Он недоверчиво уставился на меня, а потом расхохотался.
— Повезло, что я тут торчал, а то меня бы тоже подозревали.
— Это не смешно, Джимми. Из Лондона приехал инспектор, который жаждет доказать, что я умышленно отравила графа.
— И чем же он отравился?
— Вроде бы ядовитыми грибами. Но я в этом вовсе не уверена и поэтому хочу заглянуть к нему в комнату. Подумала, может, ты знаешь, где она.
— Ах так ты явилась, только чтобы узнать номер комнаты графа, точно?
— До сегодняшнего дня навещать вас не разрешалось, — сказала я. — Но я все время о вас спрашивала.
— Тоже верно, — согласился он. — Но парень всегда может надеяться, согласна? И ты права: граф сказал мне номер его комнаты. Он хотел, чтобы я принес ему «наперсточек спиртного на ночь». Ясное дело, я не согласился. Я не вчера родился.
— Выходит, он был довольно настойчивым?
Джимми кивнул:
— Да уж, достал он меня сама знаешь с чем. Признаюсь тебе, мне не жаль, что он сыграл в ящик. Так что, если я могу чем-то помочь тебе оправдаться, только скажи. А комната номер двадцать четыре, на два этажа выше королевских покоев.
Я поблагодарила его и поспешила по лестнице вниз. Была середина дня. Я подозревала, что королева со всем своим окружением сидит где-нибудь в гостиной, потому что в такую погоду снаружи делать нечего. Тихо крадясь по коридору в сторону комнаты графа, я чутко прислушивалась ко всем звукам, чтобы удостовериться, что там никого нет. «Лучше бы мне изобрести хорошее объяснение, почему я здесь, — думала я. — Например, лондонский инспектор послал меня поискать сэра Артура. Да, это подойдет».

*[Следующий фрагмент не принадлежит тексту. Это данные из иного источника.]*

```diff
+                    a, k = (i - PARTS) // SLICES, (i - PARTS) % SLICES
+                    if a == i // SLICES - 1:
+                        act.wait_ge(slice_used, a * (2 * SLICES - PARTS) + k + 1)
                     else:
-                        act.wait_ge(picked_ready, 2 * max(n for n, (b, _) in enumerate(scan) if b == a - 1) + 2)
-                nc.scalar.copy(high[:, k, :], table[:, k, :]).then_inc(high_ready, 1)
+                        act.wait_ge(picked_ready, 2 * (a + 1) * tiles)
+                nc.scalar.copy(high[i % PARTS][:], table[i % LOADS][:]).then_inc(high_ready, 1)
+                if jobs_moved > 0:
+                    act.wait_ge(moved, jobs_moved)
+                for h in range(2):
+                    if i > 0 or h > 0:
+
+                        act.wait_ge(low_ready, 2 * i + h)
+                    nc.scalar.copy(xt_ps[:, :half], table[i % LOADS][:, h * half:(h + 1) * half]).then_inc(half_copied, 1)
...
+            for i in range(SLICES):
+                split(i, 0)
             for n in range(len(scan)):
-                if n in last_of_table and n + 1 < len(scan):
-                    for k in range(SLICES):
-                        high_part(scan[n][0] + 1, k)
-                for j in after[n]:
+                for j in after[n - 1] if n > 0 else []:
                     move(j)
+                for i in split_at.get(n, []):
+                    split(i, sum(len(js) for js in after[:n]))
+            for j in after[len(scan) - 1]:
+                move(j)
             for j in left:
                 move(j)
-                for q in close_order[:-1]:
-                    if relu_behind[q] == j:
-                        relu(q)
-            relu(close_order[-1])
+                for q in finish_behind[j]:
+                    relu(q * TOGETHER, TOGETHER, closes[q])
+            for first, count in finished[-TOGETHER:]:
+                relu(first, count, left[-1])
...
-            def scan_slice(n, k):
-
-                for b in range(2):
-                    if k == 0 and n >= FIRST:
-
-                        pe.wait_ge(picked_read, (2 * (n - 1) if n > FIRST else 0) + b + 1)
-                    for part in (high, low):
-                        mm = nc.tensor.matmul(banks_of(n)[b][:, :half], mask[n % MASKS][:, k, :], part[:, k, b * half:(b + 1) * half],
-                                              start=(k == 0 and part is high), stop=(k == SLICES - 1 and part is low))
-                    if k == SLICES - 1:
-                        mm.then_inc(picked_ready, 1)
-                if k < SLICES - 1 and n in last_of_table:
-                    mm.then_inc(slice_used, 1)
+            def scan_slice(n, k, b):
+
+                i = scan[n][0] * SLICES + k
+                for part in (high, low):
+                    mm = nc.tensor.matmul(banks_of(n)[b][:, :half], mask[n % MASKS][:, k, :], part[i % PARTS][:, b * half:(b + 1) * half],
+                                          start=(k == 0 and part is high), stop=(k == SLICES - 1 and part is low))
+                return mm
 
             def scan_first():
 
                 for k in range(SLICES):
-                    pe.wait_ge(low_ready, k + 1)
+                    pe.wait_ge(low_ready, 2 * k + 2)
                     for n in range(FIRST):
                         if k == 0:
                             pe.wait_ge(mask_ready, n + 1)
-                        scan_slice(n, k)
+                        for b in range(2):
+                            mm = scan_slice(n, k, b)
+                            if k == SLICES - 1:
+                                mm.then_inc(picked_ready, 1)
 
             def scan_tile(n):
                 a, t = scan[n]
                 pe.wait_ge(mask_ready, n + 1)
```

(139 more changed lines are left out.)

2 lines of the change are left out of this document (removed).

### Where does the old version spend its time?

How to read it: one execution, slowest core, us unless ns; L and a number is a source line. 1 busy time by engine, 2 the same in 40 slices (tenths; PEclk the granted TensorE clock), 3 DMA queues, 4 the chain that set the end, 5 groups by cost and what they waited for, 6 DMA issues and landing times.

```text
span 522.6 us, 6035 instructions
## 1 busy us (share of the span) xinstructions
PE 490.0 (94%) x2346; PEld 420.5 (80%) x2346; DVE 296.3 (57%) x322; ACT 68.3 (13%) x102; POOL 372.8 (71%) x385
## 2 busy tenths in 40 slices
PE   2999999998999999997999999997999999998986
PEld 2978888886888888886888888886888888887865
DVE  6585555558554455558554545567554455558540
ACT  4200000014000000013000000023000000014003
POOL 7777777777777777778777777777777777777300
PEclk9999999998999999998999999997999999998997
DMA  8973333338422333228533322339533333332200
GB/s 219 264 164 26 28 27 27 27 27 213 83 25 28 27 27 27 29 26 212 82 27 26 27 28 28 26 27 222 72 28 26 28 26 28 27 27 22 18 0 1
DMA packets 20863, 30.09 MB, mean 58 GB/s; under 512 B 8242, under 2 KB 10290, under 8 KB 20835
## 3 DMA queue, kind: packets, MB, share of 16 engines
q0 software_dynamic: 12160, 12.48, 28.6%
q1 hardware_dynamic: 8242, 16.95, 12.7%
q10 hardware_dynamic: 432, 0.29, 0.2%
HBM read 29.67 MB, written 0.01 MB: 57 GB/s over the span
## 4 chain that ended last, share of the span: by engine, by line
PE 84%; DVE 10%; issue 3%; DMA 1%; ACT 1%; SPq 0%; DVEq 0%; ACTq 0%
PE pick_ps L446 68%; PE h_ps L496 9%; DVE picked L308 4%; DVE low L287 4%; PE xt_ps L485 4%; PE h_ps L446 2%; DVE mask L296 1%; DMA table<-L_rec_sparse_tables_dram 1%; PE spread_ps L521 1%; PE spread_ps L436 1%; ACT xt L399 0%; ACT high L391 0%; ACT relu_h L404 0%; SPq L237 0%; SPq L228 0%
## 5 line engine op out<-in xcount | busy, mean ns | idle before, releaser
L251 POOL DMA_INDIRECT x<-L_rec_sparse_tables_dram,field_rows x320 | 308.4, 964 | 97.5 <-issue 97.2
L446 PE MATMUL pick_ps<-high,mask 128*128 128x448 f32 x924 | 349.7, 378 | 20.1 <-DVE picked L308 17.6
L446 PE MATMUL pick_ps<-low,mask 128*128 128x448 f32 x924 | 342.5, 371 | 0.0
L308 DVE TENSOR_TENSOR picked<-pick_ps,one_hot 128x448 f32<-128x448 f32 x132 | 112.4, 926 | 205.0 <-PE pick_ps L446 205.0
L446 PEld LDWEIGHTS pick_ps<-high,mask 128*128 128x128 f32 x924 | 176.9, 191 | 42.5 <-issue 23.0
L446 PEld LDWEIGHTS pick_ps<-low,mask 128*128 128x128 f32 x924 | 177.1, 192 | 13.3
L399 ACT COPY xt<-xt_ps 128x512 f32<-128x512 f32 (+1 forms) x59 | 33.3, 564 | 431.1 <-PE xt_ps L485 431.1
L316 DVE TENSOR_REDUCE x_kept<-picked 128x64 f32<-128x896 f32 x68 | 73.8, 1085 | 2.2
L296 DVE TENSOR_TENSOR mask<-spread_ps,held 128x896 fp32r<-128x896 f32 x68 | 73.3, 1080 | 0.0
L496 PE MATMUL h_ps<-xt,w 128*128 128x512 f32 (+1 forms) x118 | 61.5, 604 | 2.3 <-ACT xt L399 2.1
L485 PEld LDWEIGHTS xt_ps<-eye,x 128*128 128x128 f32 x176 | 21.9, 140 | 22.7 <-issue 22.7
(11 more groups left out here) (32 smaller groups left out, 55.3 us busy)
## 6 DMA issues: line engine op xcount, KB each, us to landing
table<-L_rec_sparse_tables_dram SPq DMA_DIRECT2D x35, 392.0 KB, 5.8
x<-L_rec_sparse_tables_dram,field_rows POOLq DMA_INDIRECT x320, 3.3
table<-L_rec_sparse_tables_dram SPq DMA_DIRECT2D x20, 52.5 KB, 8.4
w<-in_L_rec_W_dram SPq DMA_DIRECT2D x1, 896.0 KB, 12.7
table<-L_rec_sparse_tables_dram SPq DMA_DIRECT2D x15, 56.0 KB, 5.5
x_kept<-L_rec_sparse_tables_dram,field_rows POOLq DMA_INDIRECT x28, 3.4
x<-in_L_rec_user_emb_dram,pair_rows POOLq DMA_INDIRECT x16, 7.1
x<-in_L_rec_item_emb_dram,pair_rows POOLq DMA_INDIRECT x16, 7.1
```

Подойдя к двадцать четвертой комнате, я постучала, подождала и повернула дверную ручку. Дверь оказалась не заперта (я сочла это небрежностью) и легко открылась. Я ступила за порог и оказалась в полумраке. Высокие окна скрывались за тяжелыми бархатными шторами, а пахло тут так же, как и у Джимми, — болезнью. У графа определенно была рвота. Прокравшись через комнату на цыпочках, я отодвинула одну из штор. Неожиданно мне пришло в голову, что граф, возможно, до сих пор лежит на кровати. Сердце мое часто забилось, и я стремительно обернулась — кровать оказалась пуста и даже заправлена. Я с облегчением вздохнула. Комната выглядела так, будто в ней сделали уборку. Конечно, если графа стошнило на одеяла, их пришлось немедленно заменить.
Я обошла вокруг кровати, но не нашла никаких листиков. Испытав разочарование, я собралась было уйти, когда мой взгляд упал на красивую коробку шоколада, которая стояла на прикроватной тумбочке. Я подняла крышку. Отсутствовала только одна шоколадка, остальные были нетронуты.
Это показалось мне странным. Граф был весьма прожорливым человеком. Если кто-то подарил ему шоколад, почему он не съел сразу несколько штук? Я прихватила коробку с собой, не для еды, а в качестве доказательства (никогда не знаешь, что может тебе пригодиться), и незаметно отнесла ее к себе в комнату.